**Exercise data**.
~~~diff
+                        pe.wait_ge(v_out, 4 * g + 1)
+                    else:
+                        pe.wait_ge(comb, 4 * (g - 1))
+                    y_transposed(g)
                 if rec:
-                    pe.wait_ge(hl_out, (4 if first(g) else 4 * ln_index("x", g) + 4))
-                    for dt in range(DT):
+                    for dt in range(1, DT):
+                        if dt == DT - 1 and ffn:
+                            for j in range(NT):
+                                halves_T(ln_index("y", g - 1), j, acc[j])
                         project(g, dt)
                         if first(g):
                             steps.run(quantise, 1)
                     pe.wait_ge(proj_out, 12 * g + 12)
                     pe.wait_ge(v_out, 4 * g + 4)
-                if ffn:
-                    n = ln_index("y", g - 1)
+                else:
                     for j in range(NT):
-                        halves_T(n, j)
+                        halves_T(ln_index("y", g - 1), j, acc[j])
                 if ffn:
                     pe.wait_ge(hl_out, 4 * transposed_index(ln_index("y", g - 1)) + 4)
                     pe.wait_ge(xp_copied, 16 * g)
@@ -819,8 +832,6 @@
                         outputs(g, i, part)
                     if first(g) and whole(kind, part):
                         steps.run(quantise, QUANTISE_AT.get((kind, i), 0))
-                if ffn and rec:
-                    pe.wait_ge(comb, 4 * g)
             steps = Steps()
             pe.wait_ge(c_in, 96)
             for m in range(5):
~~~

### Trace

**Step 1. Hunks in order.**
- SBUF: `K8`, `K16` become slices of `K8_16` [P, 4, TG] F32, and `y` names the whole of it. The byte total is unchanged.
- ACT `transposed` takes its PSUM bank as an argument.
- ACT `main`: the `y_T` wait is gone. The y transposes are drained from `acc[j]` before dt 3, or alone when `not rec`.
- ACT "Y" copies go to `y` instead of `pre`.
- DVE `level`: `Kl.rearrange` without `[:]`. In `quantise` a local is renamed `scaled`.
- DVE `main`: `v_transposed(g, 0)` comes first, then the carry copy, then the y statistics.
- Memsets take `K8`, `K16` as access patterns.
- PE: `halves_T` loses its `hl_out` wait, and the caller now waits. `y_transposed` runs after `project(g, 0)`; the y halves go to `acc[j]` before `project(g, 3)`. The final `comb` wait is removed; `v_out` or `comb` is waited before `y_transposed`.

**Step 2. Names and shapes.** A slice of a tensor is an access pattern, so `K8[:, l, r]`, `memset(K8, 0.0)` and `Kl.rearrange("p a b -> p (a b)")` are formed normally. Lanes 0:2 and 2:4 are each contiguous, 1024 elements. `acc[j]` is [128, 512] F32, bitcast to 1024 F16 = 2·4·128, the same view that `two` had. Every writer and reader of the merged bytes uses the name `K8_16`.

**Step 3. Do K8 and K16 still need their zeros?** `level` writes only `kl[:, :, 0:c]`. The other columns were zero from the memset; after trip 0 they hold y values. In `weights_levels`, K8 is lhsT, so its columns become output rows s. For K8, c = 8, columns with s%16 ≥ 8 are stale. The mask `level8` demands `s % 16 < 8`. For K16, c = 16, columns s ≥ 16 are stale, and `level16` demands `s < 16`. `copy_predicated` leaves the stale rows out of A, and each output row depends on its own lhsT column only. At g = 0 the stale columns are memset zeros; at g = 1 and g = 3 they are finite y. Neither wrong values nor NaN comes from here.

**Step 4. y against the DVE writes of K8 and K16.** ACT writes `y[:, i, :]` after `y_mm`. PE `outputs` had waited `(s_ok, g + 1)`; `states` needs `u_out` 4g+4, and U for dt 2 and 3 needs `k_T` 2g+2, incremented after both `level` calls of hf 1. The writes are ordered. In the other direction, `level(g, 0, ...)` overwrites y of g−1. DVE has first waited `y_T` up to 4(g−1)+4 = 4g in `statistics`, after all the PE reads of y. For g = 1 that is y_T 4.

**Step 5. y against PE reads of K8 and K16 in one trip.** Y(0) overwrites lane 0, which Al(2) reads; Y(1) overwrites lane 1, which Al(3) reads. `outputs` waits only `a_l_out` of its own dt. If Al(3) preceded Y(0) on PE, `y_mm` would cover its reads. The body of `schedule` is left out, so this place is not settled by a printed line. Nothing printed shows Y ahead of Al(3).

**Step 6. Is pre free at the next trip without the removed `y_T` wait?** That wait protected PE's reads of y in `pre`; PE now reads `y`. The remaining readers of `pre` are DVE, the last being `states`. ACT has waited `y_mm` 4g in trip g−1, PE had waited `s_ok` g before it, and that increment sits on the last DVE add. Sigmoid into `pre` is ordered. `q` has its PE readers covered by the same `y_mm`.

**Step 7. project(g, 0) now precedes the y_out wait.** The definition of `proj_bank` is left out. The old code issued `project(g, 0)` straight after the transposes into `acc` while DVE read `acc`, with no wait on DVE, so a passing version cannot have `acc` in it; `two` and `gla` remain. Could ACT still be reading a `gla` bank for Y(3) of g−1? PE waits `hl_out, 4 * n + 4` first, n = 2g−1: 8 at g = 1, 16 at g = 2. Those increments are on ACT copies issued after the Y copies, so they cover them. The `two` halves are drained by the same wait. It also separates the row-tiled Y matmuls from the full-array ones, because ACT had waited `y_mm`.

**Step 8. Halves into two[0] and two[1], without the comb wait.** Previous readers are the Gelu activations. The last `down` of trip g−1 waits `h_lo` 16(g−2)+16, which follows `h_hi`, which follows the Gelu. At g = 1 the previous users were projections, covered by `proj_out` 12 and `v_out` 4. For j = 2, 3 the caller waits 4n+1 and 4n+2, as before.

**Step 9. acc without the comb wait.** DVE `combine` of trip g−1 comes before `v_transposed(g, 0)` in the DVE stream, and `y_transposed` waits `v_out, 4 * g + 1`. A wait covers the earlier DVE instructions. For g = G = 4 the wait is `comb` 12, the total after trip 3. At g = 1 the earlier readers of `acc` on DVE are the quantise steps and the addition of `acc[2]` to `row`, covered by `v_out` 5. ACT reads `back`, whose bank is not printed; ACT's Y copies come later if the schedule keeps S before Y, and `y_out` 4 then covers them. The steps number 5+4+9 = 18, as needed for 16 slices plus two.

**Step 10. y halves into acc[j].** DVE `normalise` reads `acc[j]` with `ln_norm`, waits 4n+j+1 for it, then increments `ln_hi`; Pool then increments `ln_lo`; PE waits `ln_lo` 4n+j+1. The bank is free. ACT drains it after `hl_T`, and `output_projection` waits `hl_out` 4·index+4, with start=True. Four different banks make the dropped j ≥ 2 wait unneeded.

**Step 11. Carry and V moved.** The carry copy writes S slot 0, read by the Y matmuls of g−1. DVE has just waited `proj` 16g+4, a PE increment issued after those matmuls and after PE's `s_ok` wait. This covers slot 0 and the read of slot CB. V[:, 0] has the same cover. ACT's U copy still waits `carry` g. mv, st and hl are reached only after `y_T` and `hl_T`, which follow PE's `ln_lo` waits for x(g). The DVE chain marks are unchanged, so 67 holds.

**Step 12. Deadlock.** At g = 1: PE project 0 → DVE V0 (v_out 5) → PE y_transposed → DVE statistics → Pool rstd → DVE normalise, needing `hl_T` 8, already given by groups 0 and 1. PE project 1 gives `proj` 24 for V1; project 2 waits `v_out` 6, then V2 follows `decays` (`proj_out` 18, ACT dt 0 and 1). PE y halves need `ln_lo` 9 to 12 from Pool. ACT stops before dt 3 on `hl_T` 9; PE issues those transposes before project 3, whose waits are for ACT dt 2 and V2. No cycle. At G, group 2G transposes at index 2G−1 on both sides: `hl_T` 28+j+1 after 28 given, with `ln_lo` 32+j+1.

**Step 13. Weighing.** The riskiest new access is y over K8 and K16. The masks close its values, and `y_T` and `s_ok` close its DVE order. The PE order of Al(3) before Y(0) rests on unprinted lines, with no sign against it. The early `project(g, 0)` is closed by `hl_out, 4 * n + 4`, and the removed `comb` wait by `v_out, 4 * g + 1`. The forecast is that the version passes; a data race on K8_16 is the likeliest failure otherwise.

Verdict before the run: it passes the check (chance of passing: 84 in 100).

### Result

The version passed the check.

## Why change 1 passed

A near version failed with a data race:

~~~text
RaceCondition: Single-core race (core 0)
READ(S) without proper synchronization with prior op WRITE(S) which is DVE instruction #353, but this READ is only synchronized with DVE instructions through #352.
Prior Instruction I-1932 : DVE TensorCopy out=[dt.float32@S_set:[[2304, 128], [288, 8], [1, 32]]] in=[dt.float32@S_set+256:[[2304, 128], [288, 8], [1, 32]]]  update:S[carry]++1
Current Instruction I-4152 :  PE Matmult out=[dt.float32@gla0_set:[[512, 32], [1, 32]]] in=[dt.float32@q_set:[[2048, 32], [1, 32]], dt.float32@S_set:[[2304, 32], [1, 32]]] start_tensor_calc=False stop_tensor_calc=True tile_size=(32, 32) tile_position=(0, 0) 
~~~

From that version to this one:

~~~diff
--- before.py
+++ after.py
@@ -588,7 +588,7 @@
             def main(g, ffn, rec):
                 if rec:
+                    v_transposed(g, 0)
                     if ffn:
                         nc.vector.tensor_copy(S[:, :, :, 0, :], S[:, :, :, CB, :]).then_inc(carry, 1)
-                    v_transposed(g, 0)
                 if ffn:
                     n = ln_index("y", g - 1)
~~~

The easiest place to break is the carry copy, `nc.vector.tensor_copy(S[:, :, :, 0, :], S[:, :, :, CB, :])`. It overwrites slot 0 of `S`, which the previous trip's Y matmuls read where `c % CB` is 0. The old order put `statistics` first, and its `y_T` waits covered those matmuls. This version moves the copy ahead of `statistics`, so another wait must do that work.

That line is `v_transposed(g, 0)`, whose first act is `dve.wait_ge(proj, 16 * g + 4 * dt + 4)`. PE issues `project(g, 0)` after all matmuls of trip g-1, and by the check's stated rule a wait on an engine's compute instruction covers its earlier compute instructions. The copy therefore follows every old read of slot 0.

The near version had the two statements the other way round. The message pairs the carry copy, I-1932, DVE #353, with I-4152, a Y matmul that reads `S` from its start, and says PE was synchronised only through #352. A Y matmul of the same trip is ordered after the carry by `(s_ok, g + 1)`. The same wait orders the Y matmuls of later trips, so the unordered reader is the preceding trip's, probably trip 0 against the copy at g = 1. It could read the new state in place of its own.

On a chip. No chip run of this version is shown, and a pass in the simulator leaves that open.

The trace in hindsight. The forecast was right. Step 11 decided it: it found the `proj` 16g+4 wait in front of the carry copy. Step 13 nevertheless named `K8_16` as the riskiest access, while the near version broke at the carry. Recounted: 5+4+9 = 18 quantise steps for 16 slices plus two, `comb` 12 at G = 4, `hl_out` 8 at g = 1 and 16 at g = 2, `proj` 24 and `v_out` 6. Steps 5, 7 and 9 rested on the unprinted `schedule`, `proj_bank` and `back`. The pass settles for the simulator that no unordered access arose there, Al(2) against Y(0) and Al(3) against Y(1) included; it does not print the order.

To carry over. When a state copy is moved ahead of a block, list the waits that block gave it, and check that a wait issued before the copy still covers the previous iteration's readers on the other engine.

**Exercise details**. The exact lines of the material above starting at the one that contains "slices plus two." and ending at the one that contains "so 67 holds." are what to retype; leave out everything else.

**Written answer**.
**Step 9. acc without the comb wait.** DVE `combine` of trip g−1 comes before `v_transposed(g, 0)` in the DVE stream, and `y_transposed` waits `v_out, 4 * g + 1`. A wait covers the earlier DVE instructions. For g = G = 4 the wait is `comb` 12, the total after trip 3. At g = 1 the earlier readers of `acc` on DVE are the quantise steps and the addition of `acc[2]` to `row`, covered by `v_out` 5. ACT reads `back`, whose bank is not printed; ACT's Y copies come later if the schedule keeps S before Y, and `y_out` 4 then covers them. The steps number 5+4+9 = 18, as needed for 16 slices plus two.

**Step 10. y halves into acc[j].** DVE `normalise` reads `acc[j]` with `ln_norm`, waits 4n+j+1 for it, then increments `ln_hi`; Pool then increments `ln_lo`; PE waits `ln_lo` 4n+j+1. The bank is free. ACT drains it after `hl_T`, and `output_projection` waits `hl_out` 4·index+4, with start=True. Four different banks make the dropped j ≥ 2 wait unneeded.

**Step 11. Carry and V moved.** The carry copy writes S slot 0, read by the Y matmuls of g−1. DVE has just waited `proj` 16g+4, a PE increment issued after those matmuls and after PE's `s_ok` wait. This covers slot 0 and the read of slot CB. V[:, 0] has the same cover. ACT's U copy still waits `carry` g. mv, st and hl are reached only after `y_T` and `hl_T`, which follow PE's `ln_lo` waits for x(g). The DVE chain marks are unchanged, so 67 holds.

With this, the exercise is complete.